Work order:
Return the run of lines below that opens with the line containing "tab(6), tab(9), tab(10)." and closes with the line containing "- The later", keeping each one exact.
************
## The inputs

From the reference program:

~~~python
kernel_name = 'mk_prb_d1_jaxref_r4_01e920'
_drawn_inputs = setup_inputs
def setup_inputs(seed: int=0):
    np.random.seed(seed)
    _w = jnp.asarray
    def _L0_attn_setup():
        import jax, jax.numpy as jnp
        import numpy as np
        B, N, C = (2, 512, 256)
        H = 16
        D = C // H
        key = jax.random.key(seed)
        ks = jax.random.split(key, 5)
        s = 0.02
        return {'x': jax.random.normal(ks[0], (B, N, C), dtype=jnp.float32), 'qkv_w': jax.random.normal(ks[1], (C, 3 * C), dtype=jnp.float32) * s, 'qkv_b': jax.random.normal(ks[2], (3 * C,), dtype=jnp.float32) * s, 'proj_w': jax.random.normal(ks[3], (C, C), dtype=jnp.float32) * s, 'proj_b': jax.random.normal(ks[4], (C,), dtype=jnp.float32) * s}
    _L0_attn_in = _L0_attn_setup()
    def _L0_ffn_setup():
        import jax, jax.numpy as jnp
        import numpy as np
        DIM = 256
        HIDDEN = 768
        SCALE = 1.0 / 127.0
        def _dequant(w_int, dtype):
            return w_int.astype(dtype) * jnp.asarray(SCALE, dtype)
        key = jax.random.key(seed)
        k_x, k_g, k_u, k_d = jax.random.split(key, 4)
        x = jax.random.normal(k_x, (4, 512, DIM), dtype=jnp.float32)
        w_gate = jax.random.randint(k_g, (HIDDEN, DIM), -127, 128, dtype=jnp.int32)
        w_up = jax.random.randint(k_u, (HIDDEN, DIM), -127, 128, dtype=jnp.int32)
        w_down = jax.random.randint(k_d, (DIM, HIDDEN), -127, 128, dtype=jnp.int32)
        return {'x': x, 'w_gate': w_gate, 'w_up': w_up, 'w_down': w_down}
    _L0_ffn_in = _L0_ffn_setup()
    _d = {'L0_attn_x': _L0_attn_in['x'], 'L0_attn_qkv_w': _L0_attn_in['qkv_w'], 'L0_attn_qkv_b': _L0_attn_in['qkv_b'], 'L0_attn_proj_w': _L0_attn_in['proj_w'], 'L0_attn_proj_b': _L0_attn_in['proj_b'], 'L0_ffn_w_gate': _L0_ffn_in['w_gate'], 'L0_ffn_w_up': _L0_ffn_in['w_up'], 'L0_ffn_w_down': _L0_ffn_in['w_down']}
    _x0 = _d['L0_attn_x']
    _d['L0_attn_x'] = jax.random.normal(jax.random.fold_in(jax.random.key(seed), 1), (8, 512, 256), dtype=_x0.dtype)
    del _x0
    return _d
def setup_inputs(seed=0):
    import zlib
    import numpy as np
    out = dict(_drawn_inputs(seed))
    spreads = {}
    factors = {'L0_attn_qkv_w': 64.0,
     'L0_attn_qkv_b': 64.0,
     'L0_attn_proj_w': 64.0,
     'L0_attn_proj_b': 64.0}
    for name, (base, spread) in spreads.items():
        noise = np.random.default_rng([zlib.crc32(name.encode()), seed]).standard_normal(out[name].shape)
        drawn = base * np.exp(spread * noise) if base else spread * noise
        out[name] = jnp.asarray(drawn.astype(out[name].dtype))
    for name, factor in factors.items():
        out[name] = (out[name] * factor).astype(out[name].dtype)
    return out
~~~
************
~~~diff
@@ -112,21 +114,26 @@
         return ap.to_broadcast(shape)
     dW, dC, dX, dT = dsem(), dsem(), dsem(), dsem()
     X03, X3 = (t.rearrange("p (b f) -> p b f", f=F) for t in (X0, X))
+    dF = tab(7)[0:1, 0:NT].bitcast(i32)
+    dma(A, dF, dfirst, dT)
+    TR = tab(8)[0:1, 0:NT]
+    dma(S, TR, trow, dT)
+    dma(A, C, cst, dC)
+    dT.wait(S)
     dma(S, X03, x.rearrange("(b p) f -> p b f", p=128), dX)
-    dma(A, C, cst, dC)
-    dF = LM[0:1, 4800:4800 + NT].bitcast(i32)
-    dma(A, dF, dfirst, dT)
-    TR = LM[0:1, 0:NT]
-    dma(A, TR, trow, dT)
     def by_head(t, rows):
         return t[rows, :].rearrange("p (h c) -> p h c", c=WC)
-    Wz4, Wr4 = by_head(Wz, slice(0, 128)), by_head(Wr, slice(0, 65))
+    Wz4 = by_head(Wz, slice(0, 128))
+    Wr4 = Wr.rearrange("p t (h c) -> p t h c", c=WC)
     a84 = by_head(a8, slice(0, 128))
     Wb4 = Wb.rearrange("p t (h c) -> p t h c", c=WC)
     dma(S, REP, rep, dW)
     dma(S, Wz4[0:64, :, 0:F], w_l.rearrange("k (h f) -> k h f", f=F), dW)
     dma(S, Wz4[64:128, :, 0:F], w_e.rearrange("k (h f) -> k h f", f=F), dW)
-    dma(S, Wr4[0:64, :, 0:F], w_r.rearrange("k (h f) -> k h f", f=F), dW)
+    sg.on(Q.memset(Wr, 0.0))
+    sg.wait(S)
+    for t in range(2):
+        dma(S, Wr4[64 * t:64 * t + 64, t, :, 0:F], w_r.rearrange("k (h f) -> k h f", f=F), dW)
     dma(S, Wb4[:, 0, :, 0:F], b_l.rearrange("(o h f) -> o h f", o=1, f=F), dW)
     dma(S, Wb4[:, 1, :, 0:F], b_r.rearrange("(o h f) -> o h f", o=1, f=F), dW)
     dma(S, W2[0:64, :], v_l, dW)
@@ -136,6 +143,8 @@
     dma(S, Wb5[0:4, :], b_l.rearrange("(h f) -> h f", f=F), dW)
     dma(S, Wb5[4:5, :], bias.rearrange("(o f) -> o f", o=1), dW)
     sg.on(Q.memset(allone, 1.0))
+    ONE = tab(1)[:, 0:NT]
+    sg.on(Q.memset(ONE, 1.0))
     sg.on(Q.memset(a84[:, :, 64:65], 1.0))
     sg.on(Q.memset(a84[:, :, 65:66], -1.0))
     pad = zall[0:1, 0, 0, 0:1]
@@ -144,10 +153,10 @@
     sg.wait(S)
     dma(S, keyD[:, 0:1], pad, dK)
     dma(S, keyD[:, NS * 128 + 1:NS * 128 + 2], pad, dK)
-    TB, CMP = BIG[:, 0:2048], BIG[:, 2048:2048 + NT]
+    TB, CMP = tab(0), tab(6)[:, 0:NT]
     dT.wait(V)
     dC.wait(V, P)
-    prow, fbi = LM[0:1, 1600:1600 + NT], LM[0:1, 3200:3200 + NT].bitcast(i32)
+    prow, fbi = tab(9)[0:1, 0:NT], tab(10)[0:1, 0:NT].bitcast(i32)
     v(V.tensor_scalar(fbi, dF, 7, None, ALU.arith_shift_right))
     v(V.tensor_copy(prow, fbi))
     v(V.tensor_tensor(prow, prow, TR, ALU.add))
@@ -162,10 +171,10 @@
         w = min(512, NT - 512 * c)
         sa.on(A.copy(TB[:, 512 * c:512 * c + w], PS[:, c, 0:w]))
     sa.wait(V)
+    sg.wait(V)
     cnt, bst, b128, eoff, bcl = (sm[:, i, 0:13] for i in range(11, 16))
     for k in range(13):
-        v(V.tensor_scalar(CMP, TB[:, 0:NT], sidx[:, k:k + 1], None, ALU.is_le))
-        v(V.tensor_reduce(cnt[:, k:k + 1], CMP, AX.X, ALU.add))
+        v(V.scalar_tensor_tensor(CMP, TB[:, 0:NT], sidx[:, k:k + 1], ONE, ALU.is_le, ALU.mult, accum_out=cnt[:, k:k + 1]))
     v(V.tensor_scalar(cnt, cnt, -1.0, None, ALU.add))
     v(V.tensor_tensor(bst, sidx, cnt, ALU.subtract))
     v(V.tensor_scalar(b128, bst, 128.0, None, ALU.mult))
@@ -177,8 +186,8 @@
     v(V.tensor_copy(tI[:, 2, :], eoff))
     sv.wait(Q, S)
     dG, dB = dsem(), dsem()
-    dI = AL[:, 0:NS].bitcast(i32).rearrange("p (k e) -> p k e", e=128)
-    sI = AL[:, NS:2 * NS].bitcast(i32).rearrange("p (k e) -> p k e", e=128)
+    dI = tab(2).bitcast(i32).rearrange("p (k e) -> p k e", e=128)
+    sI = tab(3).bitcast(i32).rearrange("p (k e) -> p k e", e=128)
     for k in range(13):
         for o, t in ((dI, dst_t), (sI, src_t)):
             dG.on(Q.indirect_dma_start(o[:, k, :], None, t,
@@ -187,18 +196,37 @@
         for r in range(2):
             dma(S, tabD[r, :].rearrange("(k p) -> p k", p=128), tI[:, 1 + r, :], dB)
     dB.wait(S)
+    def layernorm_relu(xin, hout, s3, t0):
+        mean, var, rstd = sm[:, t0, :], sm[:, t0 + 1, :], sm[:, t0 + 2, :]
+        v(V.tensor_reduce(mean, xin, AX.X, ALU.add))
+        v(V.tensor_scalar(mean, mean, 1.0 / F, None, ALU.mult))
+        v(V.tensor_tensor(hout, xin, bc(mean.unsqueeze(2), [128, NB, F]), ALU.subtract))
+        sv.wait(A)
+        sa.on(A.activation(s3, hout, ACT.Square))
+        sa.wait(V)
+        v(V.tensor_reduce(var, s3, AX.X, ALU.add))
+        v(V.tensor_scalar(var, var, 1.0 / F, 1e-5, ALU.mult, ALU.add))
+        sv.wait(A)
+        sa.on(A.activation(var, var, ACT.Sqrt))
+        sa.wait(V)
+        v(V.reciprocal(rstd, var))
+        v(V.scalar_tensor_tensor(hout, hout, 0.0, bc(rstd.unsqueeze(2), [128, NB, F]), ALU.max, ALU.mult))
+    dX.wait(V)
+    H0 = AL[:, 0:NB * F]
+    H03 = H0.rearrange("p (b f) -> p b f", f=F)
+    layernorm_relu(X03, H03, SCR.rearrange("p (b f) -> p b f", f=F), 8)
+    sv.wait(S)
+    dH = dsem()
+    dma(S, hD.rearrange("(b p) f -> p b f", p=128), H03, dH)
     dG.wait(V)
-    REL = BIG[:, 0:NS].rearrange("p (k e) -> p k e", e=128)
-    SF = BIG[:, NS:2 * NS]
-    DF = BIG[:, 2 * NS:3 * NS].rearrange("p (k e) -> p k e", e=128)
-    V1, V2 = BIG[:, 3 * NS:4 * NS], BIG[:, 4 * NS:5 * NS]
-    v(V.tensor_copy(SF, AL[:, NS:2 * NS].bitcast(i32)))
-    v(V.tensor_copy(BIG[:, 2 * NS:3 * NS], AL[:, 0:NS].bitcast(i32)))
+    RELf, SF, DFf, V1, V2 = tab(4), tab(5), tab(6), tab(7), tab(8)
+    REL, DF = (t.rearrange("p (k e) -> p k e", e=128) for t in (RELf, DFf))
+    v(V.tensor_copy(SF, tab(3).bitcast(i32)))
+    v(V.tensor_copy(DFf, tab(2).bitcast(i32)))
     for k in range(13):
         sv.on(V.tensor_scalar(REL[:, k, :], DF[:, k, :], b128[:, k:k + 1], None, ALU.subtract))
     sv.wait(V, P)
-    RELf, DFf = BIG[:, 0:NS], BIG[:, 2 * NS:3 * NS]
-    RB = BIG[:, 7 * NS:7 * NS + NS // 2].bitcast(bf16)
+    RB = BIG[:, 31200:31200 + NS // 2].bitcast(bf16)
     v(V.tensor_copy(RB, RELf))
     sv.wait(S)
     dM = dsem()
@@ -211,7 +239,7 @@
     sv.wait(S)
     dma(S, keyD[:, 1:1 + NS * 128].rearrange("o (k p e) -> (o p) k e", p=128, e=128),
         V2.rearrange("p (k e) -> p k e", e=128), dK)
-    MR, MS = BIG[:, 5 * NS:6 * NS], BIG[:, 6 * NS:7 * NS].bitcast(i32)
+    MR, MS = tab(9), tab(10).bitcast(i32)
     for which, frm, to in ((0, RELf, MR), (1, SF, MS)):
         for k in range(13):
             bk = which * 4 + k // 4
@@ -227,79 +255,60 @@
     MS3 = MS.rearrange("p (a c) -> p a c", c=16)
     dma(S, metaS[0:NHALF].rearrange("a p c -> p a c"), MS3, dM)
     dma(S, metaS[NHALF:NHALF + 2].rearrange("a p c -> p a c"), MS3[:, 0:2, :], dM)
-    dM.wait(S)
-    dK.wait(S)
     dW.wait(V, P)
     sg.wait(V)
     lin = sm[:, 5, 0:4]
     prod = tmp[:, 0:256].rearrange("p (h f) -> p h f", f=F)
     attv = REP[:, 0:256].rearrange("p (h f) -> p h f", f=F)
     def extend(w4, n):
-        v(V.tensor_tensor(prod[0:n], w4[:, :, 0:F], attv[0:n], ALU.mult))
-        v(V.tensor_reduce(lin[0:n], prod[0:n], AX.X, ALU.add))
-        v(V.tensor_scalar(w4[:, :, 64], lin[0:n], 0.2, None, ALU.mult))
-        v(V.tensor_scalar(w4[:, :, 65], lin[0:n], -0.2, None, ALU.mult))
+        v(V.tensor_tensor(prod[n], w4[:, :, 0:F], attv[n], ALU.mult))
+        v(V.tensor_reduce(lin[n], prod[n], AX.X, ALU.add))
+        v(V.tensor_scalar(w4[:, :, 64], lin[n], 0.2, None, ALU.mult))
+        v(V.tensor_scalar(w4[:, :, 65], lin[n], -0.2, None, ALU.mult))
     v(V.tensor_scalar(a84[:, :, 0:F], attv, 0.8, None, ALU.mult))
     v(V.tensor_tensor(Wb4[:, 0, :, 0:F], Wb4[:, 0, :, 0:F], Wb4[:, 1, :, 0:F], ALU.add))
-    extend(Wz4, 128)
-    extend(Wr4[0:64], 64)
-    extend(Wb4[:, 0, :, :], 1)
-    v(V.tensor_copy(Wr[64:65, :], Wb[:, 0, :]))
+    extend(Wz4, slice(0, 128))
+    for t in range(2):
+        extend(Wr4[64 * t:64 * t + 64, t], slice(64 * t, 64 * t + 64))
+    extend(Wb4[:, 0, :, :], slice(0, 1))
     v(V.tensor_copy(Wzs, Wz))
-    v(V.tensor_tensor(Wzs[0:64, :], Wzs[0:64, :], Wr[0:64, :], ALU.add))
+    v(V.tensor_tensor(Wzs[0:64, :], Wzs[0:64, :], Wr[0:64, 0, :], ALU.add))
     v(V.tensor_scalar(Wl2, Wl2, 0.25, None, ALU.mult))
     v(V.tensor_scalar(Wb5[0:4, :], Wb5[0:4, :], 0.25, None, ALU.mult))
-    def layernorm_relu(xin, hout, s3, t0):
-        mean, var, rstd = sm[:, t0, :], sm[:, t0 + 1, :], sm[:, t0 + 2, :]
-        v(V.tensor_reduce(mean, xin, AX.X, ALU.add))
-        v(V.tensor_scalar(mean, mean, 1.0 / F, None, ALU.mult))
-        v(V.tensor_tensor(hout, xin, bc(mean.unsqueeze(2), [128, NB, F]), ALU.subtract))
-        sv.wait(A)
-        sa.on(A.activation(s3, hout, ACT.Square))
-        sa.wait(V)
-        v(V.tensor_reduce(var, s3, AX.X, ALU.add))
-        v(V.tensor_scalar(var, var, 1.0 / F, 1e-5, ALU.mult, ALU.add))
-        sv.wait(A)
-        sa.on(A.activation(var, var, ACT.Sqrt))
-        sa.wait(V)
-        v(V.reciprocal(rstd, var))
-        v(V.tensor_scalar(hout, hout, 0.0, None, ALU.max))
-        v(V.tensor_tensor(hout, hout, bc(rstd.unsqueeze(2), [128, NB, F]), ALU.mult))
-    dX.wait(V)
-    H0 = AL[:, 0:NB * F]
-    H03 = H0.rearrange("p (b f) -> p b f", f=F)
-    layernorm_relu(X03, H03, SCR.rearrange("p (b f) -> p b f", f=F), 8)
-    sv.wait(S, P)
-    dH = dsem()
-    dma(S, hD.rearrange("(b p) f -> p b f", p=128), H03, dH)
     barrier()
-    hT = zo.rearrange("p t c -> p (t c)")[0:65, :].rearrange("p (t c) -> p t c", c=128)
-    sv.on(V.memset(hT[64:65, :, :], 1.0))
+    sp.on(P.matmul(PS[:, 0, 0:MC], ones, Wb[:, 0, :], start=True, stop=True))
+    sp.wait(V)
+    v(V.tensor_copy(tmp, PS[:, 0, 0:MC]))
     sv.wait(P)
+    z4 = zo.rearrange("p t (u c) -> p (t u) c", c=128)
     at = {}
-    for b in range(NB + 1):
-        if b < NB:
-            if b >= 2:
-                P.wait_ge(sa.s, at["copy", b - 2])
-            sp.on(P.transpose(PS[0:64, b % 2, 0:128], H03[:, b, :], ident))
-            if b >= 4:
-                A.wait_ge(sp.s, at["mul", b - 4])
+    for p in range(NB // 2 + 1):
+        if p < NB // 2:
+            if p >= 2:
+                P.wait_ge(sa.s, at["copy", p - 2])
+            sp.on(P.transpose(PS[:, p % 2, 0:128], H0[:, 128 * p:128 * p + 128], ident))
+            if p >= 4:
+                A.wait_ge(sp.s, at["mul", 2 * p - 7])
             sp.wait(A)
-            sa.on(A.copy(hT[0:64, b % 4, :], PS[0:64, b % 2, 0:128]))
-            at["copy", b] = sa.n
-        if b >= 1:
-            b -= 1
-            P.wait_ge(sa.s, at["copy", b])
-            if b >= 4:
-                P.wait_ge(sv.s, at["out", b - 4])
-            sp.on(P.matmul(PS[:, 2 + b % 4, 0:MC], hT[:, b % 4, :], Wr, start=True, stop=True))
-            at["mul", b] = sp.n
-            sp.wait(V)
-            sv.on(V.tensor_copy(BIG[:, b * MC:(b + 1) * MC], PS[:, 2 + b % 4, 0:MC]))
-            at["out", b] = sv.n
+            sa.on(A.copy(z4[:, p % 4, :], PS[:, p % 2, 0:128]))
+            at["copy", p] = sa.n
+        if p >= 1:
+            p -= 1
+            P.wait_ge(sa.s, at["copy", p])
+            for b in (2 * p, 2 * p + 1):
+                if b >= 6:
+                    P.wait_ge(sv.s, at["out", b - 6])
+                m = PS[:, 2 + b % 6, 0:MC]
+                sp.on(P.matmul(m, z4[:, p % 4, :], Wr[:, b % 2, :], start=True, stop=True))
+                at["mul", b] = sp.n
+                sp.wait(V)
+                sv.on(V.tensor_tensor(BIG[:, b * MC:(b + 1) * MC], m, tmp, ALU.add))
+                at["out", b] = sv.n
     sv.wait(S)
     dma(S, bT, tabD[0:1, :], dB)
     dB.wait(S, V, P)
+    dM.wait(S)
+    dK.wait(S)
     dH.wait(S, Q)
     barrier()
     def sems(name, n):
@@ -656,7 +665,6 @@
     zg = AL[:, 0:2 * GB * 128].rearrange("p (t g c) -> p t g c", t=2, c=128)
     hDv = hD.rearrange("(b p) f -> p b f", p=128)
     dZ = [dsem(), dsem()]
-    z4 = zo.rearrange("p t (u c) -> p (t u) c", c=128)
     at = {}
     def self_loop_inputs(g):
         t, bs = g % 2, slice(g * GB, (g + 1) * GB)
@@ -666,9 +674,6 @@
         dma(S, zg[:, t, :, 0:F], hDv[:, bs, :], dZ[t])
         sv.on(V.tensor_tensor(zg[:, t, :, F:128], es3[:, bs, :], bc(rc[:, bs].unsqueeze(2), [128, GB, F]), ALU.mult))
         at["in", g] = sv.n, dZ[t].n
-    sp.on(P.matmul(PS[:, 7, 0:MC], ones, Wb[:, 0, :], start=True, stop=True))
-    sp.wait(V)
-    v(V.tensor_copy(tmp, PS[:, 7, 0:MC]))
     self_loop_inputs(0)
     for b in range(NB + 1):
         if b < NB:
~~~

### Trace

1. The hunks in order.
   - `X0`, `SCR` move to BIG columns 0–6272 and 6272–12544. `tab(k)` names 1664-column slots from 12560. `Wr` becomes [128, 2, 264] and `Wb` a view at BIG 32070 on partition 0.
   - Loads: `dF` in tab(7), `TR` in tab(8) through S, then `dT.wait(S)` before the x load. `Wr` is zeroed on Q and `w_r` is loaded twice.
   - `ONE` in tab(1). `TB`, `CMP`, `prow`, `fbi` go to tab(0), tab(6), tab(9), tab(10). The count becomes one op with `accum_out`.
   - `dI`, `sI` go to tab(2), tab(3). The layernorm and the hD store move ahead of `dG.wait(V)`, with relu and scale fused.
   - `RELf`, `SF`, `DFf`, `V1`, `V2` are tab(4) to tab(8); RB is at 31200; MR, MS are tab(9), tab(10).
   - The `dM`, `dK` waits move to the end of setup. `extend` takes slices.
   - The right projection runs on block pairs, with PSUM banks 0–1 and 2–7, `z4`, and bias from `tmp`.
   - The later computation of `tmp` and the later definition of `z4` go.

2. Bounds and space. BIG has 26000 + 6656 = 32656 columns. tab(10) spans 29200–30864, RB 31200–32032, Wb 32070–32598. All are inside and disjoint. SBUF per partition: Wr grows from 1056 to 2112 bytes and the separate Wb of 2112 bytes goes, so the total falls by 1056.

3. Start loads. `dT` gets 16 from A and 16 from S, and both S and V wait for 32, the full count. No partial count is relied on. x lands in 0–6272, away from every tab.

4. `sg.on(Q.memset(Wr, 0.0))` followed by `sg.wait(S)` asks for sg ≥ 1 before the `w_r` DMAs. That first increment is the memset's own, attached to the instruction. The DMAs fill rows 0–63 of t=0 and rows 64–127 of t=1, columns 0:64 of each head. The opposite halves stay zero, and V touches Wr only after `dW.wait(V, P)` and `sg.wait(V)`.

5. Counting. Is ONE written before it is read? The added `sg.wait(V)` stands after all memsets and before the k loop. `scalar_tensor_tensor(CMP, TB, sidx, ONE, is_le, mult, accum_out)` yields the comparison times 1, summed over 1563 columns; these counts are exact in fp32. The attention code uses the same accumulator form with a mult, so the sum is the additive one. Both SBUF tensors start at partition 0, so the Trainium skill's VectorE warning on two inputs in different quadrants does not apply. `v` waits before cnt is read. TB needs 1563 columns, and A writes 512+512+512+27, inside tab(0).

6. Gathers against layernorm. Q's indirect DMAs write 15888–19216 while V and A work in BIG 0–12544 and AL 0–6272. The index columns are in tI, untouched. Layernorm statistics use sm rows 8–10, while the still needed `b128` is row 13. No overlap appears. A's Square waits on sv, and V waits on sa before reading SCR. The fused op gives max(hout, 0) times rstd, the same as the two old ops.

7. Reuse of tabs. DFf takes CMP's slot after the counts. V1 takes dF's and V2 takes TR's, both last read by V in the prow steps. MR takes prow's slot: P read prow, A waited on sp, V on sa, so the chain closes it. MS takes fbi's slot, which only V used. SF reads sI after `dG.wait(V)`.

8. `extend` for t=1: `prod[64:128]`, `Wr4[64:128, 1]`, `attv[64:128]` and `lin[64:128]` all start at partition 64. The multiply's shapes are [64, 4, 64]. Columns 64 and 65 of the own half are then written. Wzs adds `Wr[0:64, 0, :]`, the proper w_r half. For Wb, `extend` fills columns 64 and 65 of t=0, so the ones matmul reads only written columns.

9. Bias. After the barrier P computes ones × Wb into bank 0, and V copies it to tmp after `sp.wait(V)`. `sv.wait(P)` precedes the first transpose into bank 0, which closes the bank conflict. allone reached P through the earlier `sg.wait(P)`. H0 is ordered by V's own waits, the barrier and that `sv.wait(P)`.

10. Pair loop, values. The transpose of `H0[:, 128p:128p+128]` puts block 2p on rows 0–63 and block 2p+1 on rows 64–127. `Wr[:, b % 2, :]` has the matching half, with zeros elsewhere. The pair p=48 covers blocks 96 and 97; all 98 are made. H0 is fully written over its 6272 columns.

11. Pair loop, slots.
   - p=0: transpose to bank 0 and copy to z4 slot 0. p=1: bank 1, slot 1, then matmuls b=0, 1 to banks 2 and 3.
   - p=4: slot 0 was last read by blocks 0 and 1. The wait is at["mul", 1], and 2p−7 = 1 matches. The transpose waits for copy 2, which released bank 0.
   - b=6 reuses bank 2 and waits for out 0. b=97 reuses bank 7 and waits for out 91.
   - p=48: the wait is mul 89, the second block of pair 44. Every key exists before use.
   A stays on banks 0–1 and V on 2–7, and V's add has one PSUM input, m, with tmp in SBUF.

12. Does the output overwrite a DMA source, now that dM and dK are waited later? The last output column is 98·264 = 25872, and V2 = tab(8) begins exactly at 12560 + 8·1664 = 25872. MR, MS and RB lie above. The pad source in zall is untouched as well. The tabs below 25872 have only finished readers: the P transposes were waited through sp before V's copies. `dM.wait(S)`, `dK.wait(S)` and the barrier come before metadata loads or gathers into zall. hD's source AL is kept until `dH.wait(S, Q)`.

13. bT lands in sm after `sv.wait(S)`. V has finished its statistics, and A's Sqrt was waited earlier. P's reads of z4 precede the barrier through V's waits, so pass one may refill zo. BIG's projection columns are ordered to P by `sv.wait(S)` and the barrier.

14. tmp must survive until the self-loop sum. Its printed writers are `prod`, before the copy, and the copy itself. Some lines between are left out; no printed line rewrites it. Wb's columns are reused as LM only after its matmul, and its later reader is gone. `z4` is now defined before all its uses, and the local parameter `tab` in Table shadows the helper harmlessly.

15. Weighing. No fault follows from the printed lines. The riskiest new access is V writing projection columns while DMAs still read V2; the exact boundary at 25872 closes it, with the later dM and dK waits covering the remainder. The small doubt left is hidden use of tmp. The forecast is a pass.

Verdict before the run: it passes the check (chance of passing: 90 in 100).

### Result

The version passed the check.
************
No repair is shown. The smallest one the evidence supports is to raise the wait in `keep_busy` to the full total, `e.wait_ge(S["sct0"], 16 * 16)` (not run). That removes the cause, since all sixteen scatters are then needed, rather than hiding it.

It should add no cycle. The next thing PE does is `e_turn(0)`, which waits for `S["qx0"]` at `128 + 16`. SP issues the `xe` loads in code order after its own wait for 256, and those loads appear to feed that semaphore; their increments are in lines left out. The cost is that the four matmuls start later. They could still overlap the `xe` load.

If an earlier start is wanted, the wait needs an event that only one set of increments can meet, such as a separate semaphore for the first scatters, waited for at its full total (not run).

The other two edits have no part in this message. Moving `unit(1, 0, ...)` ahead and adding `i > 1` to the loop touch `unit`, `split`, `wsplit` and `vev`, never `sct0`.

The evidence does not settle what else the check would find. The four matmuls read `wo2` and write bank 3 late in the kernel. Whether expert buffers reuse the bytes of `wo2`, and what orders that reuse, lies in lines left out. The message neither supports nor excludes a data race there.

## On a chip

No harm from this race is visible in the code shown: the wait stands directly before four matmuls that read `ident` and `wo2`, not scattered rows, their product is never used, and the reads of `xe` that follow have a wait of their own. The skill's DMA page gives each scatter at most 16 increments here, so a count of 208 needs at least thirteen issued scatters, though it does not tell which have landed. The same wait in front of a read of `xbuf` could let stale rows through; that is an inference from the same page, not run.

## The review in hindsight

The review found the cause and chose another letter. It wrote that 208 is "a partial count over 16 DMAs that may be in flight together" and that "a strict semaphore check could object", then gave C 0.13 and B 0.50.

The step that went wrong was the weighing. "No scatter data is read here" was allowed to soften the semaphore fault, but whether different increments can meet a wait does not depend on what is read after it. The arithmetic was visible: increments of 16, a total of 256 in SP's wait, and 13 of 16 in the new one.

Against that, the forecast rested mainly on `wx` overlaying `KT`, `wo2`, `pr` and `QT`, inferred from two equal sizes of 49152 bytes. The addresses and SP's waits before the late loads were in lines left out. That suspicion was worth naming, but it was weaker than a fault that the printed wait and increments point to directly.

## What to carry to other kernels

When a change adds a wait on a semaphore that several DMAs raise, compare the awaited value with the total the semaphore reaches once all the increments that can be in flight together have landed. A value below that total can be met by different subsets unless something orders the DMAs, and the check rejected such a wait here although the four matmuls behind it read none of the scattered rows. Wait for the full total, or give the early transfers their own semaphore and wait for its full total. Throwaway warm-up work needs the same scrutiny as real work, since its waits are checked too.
************
Written solution:
   - `ONE` in tab(1). `TB`, `CMP`, `prow`, `fbi` go to tab(0), tab(6), tab(9), tab(10). The count becomes one op with `accum_out`.
   - `dI`, `sI` go to tab(2), tab(3). The layernorm and the hD store move ahead of `dG.wait(V)`, with relu and scale fused.
   - `RELf`, `SF`, `DFf`, `V1`, `V2` are tab(4) to tab(8); RB is at 31200; MR, MS are tab(9), tab(10).
   - The `dM`, `dK` waits move to the end of setup. `extend` takes slices.
   - The right projection runs on block pairs, with PSUM banks 0–1 and 2–7, `z4`, and bias from `tmp`.
   - The later computation of `tmp` and the later definition of `z4` go.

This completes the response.